◆ What is expected ◆
Scan the records below for lines with the word "much", then state how many you find and nothing else.

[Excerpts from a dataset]

····················

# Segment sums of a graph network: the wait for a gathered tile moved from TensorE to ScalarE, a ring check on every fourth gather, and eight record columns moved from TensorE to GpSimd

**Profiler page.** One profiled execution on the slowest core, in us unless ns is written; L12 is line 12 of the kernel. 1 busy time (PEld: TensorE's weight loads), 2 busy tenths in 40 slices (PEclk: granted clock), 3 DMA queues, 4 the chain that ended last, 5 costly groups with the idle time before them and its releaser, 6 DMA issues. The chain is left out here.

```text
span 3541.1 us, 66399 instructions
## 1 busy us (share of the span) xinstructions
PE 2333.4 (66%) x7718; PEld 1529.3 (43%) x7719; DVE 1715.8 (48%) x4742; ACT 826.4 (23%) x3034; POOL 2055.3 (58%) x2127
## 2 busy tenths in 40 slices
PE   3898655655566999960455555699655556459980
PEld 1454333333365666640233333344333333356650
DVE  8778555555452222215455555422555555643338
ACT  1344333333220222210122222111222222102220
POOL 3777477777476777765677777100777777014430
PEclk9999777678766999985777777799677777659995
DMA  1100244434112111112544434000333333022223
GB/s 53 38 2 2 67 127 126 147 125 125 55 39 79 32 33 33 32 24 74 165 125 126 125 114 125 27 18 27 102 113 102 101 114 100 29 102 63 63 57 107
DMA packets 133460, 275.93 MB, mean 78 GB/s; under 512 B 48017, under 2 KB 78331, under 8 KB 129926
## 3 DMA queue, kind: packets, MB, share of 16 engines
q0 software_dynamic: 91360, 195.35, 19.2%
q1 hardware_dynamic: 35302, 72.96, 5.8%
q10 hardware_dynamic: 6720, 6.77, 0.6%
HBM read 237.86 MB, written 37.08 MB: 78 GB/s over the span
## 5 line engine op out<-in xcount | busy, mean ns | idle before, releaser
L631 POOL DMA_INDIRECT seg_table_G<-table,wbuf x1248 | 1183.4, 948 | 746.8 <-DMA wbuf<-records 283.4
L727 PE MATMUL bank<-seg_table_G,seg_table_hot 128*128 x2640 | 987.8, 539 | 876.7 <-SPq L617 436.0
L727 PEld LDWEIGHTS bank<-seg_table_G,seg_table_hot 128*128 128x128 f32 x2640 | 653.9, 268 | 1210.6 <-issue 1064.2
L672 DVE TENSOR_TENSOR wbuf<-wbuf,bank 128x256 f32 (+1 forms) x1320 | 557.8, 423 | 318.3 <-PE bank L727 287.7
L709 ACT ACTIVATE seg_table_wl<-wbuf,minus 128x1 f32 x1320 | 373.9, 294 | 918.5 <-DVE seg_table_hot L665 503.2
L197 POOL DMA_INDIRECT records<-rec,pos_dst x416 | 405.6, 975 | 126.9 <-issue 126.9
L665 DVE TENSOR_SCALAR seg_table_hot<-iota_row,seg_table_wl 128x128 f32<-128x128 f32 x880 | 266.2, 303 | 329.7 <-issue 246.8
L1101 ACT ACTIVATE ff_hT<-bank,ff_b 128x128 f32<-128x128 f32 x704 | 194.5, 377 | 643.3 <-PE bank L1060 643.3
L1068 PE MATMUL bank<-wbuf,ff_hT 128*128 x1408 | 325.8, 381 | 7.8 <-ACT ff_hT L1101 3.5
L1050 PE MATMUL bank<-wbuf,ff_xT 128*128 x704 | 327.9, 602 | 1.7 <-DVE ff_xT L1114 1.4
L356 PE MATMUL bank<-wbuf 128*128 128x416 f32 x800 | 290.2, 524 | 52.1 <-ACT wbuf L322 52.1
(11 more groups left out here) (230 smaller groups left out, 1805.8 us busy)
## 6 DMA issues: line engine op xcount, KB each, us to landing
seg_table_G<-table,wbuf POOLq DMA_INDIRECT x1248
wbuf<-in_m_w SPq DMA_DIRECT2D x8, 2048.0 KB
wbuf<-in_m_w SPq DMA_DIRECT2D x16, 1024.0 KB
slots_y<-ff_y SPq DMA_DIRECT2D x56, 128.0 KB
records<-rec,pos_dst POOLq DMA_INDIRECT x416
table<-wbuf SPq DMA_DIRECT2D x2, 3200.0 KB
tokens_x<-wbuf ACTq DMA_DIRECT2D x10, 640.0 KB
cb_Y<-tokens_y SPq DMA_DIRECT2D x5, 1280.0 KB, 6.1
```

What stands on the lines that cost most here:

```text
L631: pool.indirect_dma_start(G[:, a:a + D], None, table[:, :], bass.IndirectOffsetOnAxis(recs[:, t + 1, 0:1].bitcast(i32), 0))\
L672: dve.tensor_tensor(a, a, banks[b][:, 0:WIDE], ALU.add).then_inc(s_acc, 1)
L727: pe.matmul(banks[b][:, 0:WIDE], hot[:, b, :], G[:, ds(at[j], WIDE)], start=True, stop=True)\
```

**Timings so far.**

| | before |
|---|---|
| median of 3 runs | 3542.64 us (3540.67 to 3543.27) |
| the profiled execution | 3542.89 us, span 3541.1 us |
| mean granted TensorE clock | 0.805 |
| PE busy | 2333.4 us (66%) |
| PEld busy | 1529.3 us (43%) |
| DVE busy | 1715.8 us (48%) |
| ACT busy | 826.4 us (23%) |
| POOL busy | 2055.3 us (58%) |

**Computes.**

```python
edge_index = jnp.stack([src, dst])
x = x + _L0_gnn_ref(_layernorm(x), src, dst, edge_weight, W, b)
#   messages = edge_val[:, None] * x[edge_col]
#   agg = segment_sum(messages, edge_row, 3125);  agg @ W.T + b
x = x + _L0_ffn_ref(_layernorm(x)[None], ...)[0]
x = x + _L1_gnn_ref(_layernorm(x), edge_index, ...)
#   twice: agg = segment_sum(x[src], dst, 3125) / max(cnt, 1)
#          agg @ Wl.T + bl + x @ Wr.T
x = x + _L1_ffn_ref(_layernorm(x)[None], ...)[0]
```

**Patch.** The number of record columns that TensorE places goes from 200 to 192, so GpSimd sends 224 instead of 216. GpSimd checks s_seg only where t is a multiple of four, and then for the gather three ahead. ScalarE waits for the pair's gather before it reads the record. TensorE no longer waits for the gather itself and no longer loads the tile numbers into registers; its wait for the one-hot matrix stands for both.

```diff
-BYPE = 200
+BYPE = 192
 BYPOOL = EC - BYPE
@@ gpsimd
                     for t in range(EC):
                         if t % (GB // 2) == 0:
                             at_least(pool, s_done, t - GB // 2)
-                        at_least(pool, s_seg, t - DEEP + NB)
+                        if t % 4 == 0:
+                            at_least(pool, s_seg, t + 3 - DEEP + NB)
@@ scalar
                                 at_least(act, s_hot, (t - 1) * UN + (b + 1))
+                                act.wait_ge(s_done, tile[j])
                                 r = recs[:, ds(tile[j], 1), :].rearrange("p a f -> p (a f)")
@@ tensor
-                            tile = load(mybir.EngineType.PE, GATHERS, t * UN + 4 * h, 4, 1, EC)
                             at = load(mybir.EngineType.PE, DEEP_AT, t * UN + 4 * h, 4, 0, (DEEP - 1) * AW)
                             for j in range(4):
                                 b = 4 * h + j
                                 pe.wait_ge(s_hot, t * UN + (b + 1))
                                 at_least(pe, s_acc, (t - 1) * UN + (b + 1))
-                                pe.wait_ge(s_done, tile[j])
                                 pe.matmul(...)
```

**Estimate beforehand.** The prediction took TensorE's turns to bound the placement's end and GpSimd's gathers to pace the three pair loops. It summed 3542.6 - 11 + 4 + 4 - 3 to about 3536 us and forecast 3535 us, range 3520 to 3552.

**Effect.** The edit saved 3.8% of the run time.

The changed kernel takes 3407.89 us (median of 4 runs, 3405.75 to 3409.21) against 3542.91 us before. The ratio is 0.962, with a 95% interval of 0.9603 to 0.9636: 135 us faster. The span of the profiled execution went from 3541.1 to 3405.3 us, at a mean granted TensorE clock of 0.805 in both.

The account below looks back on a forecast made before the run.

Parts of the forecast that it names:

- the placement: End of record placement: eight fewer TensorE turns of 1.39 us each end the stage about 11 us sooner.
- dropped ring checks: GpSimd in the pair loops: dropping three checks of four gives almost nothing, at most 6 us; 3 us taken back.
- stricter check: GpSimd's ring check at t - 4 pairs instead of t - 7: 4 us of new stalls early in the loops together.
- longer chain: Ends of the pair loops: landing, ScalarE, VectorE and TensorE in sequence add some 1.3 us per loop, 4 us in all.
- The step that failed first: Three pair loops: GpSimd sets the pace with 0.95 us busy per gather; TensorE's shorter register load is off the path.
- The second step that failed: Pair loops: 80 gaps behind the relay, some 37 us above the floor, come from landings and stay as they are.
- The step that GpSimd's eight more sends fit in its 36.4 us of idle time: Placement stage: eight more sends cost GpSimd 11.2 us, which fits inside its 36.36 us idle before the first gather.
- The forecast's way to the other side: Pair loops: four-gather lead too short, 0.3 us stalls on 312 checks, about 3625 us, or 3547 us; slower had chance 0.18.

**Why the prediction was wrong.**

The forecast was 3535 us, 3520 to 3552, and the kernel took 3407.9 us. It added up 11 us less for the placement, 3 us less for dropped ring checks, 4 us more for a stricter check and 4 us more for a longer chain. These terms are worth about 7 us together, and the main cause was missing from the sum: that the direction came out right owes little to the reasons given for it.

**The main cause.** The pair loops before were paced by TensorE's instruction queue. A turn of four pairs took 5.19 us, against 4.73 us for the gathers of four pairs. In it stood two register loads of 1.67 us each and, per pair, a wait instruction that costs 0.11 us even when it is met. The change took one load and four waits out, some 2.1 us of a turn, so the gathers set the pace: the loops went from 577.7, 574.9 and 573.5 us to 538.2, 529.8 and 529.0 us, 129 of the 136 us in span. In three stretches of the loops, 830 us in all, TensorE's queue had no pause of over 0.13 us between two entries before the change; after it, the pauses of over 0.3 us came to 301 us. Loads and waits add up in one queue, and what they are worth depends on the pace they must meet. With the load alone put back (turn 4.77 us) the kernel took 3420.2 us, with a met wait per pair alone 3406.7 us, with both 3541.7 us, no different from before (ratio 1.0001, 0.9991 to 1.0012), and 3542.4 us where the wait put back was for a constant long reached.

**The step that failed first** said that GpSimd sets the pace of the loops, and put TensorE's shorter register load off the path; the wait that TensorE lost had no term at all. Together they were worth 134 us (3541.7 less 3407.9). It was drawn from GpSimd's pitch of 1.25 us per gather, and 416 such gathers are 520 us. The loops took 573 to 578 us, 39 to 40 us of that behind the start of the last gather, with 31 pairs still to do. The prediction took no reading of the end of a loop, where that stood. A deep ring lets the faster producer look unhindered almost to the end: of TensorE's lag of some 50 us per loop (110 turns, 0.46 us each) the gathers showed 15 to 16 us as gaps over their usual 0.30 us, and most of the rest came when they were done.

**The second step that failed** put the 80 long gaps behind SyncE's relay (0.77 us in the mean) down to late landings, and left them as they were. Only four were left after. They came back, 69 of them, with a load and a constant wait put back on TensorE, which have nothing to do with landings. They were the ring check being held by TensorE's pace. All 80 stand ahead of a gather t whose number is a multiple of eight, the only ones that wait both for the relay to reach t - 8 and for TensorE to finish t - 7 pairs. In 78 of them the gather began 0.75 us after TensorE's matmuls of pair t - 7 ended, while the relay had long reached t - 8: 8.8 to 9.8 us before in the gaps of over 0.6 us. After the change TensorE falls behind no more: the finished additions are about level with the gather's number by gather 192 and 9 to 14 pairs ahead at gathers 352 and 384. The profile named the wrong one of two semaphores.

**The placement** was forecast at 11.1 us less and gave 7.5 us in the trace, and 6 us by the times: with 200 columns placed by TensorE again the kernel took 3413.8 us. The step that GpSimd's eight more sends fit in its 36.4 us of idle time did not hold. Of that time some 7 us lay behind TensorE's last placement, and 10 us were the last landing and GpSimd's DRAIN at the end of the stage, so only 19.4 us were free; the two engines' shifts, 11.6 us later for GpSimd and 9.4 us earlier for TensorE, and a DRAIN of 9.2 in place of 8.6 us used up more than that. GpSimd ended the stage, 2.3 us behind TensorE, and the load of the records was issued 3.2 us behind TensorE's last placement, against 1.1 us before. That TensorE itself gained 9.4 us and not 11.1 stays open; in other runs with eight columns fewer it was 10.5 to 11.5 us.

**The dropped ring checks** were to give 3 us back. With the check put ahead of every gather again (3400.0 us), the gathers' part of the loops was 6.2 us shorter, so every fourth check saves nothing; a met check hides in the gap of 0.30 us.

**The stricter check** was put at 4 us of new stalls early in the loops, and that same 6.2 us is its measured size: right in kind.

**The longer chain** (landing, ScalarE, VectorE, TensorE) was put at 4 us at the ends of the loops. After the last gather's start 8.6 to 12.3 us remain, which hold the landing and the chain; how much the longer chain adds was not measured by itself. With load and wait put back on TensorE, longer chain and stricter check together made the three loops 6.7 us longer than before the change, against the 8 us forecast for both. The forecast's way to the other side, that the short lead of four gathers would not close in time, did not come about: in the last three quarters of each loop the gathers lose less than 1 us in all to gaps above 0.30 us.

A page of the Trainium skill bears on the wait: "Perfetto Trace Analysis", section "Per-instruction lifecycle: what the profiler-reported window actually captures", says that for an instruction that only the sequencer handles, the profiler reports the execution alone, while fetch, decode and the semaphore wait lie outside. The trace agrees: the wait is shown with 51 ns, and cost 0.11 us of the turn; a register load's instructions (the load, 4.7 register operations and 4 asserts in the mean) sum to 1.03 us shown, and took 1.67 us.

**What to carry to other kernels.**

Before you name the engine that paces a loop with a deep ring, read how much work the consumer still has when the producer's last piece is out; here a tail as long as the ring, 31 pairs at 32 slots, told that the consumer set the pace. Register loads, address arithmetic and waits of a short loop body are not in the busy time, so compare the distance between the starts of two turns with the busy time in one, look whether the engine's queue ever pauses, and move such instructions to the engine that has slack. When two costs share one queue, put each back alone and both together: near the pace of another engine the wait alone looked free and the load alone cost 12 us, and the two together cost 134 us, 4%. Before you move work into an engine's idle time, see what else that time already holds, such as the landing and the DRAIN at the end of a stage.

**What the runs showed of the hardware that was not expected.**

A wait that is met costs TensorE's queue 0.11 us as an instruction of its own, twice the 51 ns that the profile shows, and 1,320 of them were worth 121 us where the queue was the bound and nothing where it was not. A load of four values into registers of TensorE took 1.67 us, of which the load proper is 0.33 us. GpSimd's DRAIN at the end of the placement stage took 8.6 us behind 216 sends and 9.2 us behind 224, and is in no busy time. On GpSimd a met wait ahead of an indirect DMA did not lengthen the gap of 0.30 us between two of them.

····················

◆ Answer box ◆
2